Background for teachers
Introduction
Gradually during Victoria’s reign there was an economic upturn
and generally people became more prosperous. Wages increased, the
price of food, clothes and everyday items fell and hours worked in
many jobs lessened. The working classes began to have more leisure
time and more money to spend on it. The middle classes were growing
in both number and prosperity and took up new leisure pursuits.
The leisure industry effectively began in the Victorian period.
Travel, particularly to seaside resorts and spas, cycling, sports,
game and toy manufacture, music, theatre and public houses all were
flourishing by 1901. Bank holidays were established by Act of
Parliament in 1871.
Seaside
Visiting the seaside as a leisure pursuit came into its own
during the Victorian period. There were 3 main seaside resorts in
Victorian West Sussex: Bognor, Littlehampton and Worthing. All 3
were first developed in the 18th century, but their popularity
grew in the Victorian period, when the advent of the railways made
it possible to come for the day or for a holiday.

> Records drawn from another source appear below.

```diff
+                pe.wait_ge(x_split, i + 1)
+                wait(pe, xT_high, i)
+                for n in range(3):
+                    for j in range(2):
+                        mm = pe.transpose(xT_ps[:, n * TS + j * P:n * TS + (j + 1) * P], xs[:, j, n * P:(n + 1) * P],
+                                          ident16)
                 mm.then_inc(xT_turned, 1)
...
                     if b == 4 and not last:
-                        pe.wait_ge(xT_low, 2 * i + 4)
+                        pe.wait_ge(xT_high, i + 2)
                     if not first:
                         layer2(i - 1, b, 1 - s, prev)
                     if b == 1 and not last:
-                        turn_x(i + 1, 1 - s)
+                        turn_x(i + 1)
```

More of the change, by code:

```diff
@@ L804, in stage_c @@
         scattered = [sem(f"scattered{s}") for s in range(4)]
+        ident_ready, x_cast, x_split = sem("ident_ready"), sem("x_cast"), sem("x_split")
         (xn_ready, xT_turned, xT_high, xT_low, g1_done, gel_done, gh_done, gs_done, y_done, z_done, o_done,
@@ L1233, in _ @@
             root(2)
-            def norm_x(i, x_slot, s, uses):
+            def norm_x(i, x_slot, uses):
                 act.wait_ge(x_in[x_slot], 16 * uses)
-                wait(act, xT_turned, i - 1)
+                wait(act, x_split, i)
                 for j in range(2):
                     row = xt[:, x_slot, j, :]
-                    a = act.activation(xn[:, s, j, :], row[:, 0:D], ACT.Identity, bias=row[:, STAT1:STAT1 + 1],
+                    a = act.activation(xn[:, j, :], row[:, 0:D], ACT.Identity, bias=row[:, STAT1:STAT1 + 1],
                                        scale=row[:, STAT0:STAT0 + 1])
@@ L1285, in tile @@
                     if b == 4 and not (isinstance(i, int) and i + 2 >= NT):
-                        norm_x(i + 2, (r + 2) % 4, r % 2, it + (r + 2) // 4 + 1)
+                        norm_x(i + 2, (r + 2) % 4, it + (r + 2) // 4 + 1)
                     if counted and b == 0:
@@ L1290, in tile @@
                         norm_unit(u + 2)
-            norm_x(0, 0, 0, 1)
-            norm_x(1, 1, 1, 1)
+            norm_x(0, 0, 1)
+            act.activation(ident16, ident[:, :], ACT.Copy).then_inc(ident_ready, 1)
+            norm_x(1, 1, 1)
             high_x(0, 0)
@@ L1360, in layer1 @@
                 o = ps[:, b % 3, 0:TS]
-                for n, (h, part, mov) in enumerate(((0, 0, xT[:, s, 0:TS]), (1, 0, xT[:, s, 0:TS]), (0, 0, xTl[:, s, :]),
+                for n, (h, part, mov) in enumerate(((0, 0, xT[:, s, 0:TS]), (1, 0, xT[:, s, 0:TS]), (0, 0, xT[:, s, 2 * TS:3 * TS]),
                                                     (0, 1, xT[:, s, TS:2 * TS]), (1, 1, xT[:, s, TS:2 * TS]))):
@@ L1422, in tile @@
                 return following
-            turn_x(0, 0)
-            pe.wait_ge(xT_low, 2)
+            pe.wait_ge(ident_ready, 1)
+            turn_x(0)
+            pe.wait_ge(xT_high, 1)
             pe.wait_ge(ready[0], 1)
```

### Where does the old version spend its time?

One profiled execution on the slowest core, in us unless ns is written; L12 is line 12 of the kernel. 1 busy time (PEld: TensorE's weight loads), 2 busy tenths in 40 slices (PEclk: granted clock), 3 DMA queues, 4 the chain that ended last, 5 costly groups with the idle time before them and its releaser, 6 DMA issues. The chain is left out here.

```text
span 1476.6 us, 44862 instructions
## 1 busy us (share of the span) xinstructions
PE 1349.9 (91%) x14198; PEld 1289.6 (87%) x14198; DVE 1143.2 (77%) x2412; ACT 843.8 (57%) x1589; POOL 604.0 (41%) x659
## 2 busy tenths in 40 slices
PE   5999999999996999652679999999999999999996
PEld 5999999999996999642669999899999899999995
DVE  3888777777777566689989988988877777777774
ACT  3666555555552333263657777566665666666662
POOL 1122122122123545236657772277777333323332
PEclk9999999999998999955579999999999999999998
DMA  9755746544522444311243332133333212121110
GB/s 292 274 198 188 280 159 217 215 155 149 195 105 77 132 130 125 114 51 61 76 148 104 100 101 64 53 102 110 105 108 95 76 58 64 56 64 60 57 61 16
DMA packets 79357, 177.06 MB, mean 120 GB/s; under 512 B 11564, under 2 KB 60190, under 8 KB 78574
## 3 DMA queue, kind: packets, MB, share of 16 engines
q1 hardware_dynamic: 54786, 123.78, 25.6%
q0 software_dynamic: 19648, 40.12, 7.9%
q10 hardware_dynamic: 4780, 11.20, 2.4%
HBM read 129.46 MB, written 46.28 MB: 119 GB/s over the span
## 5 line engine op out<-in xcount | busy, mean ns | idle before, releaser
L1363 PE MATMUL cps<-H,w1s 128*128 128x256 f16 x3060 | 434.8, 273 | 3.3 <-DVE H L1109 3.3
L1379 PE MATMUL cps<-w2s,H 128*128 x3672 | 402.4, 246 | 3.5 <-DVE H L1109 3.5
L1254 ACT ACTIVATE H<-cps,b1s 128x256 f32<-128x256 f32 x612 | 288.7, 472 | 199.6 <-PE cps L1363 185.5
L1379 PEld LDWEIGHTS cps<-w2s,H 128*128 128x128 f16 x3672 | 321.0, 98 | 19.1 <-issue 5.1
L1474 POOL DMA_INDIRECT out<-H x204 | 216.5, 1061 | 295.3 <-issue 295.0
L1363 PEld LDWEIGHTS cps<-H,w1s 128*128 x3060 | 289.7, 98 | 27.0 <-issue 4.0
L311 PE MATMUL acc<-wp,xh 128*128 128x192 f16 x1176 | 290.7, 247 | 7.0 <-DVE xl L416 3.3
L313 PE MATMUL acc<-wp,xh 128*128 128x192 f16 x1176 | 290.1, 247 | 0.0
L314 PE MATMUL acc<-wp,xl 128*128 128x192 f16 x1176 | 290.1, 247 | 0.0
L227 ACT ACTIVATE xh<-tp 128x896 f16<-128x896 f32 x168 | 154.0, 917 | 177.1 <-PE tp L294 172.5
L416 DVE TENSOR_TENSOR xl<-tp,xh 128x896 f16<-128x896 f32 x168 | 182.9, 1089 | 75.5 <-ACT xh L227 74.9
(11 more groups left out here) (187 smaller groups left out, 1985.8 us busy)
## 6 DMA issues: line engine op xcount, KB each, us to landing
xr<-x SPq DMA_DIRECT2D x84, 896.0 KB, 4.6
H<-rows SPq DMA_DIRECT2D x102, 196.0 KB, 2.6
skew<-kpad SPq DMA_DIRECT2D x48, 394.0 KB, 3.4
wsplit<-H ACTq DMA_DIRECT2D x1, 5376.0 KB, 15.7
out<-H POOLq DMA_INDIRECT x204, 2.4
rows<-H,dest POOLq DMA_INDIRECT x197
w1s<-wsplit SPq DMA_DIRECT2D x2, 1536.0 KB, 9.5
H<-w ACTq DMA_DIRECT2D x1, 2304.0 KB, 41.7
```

The development of the resorts and their facilities may be
traced through a study of maps, newspapers, local authority minute
books, directories, census returns, town guide-books, photographs
and pictures. Both West Sussex Record Office (01243 753600) and
Worthing Library (01903 704824) have large collections of this sort
of material for further research. Bognor Regis, Littlehampton and
Worthing museums all contain material on the seaside, with Worthing
having a large collection of watercolours.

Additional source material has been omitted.